Maloney made a total of 22 appearances for Penrith as the club finished 5th on the table. In week one of the finals, Maloney kicked a field goal and scored a try as Penrith defeated the New Zealand Warriors 27–12. In week two, Penrith were eliminated by Maloney's former side Cronulla 21–20.

===2019===
At the beginning of the 2019 season, Penrith were expected to be challenging for position in the top 4 of the competition but found themselves sitting last on the table after only winning 2 of their first 10 games with Maloney and teammate Nathan Cleary copping criticism. Maloney was not selected by NSW coach Brad Fittler for the first game of the 2019 State of Origin series.

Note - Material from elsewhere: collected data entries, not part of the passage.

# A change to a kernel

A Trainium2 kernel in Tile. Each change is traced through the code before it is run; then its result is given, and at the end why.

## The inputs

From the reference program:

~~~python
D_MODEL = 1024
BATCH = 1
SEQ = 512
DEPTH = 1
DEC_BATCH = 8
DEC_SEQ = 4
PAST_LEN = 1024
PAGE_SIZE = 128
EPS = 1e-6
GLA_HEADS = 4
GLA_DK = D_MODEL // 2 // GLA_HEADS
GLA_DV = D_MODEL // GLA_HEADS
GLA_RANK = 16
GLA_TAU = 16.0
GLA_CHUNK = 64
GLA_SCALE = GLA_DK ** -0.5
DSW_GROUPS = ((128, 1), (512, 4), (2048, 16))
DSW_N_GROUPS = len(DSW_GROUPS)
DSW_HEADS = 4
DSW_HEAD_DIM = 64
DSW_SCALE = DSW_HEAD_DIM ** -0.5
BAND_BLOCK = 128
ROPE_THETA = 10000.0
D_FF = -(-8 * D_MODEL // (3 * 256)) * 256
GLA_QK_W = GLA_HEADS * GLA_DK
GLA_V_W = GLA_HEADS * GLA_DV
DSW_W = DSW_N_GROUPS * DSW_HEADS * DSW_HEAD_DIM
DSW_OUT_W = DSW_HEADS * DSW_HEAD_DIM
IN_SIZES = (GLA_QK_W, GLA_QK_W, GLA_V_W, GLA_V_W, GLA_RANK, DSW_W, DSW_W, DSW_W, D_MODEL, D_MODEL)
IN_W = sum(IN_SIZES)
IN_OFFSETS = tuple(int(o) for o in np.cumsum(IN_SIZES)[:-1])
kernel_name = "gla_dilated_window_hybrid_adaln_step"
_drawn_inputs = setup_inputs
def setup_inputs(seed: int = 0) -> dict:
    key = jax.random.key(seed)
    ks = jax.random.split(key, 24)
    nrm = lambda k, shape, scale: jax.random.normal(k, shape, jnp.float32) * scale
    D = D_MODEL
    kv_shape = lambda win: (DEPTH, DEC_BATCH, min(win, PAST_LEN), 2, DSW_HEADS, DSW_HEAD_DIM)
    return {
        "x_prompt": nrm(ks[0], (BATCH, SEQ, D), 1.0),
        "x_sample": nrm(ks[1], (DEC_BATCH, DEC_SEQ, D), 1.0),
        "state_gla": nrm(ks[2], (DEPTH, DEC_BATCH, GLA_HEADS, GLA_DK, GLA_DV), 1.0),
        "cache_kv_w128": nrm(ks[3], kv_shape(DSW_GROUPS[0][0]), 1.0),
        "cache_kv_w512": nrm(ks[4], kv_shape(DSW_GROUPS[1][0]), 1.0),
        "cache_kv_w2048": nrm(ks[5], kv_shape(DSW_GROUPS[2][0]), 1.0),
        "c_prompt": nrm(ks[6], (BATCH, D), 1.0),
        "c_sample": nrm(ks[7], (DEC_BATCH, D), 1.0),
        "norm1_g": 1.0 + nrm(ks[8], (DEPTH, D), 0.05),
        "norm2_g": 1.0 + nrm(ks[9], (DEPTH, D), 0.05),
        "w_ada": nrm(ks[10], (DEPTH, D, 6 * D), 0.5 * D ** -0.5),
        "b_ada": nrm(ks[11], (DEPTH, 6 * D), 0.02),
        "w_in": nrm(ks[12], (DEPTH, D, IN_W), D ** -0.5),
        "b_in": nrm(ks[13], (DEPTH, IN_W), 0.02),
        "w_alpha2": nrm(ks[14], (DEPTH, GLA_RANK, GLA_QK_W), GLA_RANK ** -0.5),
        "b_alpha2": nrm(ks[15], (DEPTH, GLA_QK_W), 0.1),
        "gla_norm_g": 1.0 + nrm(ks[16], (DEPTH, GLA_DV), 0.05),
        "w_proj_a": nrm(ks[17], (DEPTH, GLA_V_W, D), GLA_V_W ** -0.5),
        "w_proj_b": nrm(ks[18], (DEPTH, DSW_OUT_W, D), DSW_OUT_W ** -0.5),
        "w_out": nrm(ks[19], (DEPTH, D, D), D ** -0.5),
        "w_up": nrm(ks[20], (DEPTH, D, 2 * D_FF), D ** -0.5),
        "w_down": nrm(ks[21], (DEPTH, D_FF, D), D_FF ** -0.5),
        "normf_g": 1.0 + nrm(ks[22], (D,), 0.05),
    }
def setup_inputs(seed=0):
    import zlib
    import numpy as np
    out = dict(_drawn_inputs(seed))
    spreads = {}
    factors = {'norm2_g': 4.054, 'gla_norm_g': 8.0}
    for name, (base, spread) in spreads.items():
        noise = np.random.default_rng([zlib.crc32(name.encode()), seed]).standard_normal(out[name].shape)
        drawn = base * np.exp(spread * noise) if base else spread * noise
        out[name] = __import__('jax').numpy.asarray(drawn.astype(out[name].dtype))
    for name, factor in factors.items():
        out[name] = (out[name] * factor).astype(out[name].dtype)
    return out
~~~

In Round 12 against Manly, Maloney kicked 3 goals and field goal as Penrith won the match 15–12. In the following 2 weeks, Maloney kicked field goals which won Penrith the match against Sydney Roosters and South Sydney. On 16 June, Maloney was named in the New South Wales side for Game 2 of the 2019 State of Origin series in which New South Wales would go on to win 38–6 at Optus Stadium in Perth.

In Round 15 against the New Zealand Warriors, Maloney kicked his third field goal of the season as Penrith defeated New Zealand 19–18 in golden point extra time.
In Game 3 of the 2019 State of Origin series, Maloney kicked 5 goals and helped New South Wales to a 26–20 victory at ANZ Stadium. It was the first time since 2005 that New South Wales had won back to back series. The series was won in the last minute of the match courtesy to a try by James Tedesco.

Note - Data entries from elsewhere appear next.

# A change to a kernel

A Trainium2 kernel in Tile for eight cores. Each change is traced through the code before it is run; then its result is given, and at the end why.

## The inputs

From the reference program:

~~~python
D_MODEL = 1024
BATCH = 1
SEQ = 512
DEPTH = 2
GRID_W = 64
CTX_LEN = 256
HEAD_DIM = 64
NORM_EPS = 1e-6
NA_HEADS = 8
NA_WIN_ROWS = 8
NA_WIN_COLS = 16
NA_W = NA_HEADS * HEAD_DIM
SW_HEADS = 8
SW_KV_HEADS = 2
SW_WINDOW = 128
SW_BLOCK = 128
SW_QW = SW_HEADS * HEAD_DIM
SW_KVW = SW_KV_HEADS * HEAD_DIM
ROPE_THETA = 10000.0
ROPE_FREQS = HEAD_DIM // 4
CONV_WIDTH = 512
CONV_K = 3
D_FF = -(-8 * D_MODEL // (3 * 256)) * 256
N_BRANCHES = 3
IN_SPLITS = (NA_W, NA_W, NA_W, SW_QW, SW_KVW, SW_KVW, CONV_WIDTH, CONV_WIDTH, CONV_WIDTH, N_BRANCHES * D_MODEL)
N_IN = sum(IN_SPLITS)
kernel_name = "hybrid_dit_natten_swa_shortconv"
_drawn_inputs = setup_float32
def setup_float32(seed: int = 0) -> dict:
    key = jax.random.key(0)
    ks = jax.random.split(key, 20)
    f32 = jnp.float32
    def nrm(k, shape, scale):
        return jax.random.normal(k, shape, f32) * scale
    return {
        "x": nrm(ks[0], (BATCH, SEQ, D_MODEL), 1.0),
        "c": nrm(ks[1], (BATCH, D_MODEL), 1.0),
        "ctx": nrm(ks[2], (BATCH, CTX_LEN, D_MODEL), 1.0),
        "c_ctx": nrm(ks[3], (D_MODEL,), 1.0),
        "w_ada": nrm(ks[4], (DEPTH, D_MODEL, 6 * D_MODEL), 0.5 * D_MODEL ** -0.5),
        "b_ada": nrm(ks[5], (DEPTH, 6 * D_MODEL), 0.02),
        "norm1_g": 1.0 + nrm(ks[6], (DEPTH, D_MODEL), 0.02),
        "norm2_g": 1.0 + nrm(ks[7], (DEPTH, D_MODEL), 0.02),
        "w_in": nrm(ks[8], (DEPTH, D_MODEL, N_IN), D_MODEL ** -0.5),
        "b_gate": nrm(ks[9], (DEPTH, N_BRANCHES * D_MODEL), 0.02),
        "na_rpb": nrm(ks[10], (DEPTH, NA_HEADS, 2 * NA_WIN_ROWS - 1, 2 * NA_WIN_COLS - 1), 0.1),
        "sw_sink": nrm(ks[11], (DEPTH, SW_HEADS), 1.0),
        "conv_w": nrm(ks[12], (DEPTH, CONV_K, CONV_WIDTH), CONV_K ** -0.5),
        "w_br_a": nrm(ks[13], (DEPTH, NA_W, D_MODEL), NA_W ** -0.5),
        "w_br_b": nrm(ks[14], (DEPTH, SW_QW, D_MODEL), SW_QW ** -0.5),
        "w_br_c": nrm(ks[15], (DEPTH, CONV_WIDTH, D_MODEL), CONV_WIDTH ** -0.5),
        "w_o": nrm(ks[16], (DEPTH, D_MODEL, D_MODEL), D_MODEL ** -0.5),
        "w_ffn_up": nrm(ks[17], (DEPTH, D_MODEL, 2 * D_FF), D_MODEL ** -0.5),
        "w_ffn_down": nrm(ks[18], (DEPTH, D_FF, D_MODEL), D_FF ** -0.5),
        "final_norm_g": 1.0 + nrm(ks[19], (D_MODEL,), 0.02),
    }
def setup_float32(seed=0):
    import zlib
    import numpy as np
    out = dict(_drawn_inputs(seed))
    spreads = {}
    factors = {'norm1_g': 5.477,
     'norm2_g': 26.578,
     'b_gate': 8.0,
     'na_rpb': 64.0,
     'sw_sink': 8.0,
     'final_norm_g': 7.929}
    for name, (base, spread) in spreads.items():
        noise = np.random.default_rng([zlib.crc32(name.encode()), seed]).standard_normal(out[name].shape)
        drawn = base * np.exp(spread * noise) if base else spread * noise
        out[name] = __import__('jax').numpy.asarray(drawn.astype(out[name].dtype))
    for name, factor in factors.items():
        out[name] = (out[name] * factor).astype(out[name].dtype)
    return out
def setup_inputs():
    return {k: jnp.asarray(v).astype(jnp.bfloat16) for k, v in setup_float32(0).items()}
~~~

On 24 July, it was announced that Maloney had signed a three-year deal starting from the 2020 season with the Catalans Dragons.

Maloney's final game in the NRL was in round 25 against Newcastle in which Penrith won the match 54–10 at Penrith Park. Penrith missed out on the finals finishing a disappointing 10th.

===2020===
Maloney played 14 games for Catalans Dragons in the 2020 Super League season including the 48-2 semi-final loss against St Helens. Maloney was sent to the sin bin in the first half of the game for a high tackle.

===2021===
In round 1 of the 2021 Super League season. Maloney kicked a field goal in golden point extra-time to earn Catalans Dragons a 29-28 victory over Hull KR. On 17 August, Maloney announced his retirement from rugby league at the end of the 2021 Super League season.

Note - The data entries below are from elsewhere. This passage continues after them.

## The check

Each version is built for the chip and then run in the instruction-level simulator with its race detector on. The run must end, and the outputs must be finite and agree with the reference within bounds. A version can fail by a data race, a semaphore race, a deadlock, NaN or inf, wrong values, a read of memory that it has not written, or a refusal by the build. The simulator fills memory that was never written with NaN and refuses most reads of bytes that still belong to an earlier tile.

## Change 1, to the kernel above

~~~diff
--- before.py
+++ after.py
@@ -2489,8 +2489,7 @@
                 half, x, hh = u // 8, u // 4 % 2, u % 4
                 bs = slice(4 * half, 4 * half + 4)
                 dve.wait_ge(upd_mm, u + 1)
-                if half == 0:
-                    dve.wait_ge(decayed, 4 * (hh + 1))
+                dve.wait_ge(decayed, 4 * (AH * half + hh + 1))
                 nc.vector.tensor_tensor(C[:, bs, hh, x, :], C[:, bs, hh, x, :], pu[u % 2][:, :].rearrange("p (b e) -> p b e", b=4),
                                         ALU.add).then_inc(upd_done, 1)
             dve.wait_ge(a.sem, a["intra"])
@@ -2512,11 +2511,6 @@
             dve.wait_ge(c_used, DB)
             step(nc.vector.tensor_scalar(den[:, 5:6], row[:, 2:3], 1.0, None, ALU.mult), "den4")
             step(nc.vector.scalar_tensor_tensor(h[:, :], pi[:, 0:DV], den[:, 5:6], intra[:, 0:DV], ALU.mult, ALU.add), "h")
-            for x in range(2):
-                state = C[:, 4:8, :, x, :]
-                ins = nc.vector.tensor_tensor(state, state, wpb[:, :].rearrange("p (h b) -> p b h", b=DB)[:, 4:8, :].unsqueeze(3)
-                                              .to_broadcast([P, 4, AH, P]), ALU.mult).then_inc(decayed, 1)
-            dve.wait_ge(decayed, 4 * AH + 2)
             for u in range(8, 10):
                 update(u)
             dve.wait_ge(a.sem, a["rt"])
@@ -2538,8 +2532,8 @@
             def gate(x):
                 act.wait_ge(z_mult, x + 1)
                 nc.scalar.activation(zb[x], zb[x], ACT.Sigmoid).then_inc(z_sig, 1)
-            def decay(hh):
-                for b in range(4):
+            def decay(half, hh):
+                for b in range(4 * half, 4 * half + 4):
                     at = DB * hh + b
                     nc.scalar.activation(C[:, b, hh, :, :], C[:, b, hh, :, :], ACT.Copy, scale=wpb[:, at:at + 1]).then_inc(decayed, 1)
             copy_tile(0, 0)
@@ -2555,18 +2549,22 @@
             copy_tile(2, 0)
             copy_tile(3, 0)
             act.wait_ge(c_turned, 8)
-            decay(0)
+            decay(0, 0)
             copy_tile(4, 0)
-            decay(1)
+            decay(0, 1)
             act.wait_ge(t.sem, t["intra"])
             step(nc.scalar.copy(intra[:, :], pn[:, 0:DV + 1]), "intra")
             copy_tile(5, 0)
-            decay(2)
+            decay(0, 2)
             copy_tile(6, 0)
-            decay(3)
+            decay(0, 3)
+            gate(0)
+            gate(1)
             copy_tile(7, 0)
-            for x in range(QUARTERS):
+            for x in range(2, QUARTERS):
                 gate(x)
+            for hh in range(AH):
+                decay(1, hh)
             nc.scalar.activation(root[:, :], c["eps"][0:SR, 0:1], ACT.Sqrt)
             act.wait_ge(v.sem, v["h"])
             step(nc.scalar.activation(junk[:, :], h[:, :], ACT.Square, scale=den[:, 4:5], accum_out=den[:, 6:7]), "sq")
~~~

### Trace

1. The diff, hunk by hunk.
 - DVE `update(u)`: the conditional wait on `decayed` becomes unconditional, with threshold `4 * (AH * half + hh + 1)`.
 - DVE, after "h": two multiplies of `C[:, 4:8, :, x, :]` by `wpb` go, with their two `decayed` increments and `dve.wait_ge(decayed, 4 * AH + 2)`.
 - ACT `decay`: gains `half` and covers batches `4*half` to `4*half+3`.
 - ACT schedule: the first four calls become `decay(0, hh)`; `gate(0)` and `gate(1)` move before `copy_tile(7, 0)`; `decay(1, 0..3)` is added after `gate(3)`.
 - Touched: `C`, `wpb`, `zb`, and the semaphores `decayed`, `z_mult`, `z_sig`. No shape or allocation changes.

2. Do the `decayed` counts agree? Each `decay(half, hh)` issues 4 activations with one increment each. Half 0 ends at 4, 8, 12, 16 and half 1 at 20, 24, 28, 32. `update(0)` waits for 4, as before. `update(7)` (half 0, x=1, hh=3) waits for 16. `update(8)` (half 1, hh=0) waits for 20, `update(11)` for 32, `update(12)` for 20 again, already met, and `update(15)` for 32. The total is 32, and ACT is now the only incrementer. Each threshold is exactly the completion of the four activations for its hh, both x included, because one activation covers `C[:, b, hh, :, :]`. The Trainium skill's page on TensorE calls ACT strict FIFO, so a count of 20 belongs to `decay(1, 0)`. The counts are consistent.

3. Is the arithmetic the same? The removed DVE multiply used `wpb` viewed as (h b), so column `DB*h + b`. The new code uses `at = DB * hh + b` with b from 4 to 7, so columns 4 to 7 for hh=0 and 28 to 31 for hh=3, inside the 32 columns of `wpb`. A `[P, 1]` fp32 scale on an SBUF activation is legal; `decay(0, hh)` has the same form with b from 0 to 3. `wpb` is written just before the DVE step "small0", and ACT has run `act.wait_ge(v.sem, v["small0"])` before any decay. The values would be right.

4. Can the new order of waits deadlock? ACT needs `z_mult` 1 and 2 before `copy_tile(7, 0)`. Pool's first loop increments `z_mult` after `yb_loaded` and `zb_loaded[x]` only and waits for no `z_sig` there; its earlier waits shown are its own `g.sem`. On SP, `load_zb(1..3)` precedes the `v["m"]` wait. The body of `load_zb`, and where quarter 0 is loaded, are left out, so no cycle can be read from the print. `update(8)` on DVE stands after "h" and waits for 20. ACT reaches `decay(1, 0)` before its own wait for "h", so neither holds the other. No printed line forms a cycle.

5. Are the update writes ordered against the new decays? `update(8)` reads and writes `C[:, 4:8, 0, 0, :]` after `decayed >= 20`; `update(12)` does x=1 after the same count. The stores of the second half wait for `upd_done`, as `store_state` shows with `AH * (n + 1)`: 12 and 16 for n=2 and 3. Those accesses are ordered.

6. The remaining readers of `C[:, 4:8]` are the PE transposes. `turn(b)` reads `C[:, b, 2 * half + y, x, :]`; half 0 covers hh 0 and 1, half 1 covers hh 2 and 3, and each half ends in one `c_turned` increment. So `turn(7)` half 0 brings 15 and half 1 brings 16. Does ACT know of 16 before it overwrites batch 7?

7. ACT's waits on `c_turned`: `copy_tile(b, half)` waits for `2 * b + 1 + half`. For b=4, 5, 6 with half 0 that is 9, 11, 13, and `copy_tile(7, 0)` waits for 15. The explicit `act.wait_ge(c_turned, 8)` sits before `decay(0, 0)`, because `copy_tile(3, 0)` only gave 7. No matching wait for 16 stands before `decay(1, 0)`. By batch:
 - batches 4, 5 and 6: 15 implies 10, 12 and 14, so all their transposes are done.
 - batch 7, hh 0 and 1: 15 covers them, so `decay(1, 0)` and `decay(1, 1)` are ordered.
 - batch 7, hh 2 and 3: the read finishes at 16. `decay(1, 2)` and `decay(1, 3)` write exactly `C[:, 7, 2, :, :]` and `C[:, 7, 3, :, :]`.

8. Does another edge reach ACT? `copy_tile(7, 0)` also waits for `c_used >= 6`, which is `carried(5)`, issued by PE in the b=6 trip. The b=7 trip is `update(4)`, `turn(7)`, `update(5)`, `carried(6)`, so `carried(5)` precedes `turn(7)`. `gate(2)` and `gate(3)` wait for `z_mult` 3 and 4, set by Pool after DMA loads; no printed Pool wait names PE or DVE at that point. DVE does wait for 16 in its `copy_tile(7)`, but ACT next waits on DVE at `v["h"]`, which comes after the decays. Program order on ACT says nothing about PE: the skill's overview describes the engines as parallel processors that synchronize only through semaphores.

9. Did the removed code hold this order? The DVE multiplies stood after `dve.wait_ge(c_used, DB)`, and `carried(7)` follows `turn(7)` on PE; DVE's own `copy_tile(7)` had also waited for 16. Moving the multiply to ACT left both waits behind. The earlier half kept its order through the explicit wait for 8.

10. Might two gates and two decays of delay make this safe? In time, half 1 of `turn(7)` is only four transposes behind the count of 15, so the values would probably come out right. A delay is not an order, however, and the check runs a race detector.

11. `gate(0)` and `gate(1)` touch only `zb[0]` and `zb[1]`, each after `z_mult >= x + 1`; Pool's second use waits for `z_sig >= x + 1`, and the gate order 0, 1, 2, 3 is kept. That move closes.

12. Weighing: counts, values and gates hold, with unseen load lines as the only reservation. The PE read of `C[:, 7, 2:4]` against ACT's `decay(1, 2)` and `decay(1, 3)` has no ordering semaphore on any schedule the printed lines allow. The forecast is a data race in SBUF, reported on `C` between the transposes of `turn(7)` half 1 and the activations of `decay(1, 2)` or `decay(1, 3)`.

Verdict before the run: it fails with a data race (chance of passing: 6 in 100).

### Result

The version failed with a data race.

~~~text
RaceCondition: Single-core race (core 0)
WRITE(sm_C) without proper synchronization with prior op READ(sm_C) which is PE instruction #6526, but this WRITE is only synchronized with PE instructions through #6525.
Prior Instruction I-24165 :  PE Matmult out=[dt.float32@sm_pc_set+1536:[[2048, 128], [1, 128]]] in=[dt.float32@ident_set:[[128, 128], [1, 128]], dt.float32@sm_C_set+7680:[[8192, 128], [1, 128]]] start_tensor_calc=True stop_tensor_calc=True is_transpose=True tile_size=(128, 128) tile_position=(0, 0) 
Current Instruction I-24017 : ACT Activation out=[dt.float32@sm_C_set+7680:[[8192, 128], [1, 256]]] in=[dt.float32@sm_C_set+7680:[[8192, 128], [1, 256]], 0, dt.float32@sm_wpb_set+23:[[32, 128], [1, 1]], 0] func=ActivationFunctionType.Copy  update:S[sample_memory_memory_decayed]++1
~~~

In the 2021 Magic Weekend match, Maloney kicked a drop goal for Catalans in their 31-30 victory over St Helens. Catalans were losing the match 30-12 with just five minutes remaining. The victory also meant that Catalans claimed the League Leaders Shield for the first time.

On 9 October, Maloney played for Catalans in their 2021 Super League Grand Final defeat against St. Helens. It was also Maloney's final match as a top-level professional rugby league player as he announced his retirement earlier in the season.

=== Elite 1 ===
On 6 December 2021, Maloney made his debut for FC Lezignan XIII in the French Elite 1, scoring five goals and the match-winning field goal.
On 10 April 2022, Maloney was stood down from playing after an alleged doping breach.

== Statistics ==

| Season | Team | Pld | T | G | G% | FG | P |
| 2009 | Melbourne Storm | 4 | – | – | – | – | 0 |
| 2010 | New Zealand Warriors | 24 | 10 | 73 | 75.26% | 2 | 188 |
| 2011 | 27 | 10 | 82 | 74.55% | 2 | 206 |
| 2012 | 24 | 4 | 67 | 76.14% | 3 | 153 |
| 2013 | Sydney Roosters | 25 | 9 | 108 | 87.10% | – | 252 |
| 2014 | 27 | 5 | 106 | 83.46% | 2 | 234 |
| 2015 | 27 | 9 | 106 | 82.81% | 2 | 250 |
| 2016 | Cronulla-Sutherland Sharks | 25 | 7 | 94 | 77.69% | 3 | 219 |
| 2017 | 20 | 4 | 71 | 87.65% | 3 | 161 |
| 2018 | Penrith Panthers | 22 | 4 | 53 | 85.71% | 4 | 126 |
| 2019 | 22 | 2 | 12 |  | 4 | 36 |
| 2020 | Catalans Dragons | 17 | 3 | 70 |  |  | 164 |
| 2021 | 25 | 5 | 114 |  | 5 | 267 |
| 2021-23 | FC Lézignan | 28 | 6 | 122 |  | 3 | 271 |
| Overall |  | 319 | 78 | 1085 |  | 33 | 2,515 |

==Coaching career==
On 14 November 2023, Maloney joined the North Queensland Cowboys as an assistant coach, signing a two-year contract. On 4 September 2024, it was announced that he was fired after being charged with drink driving.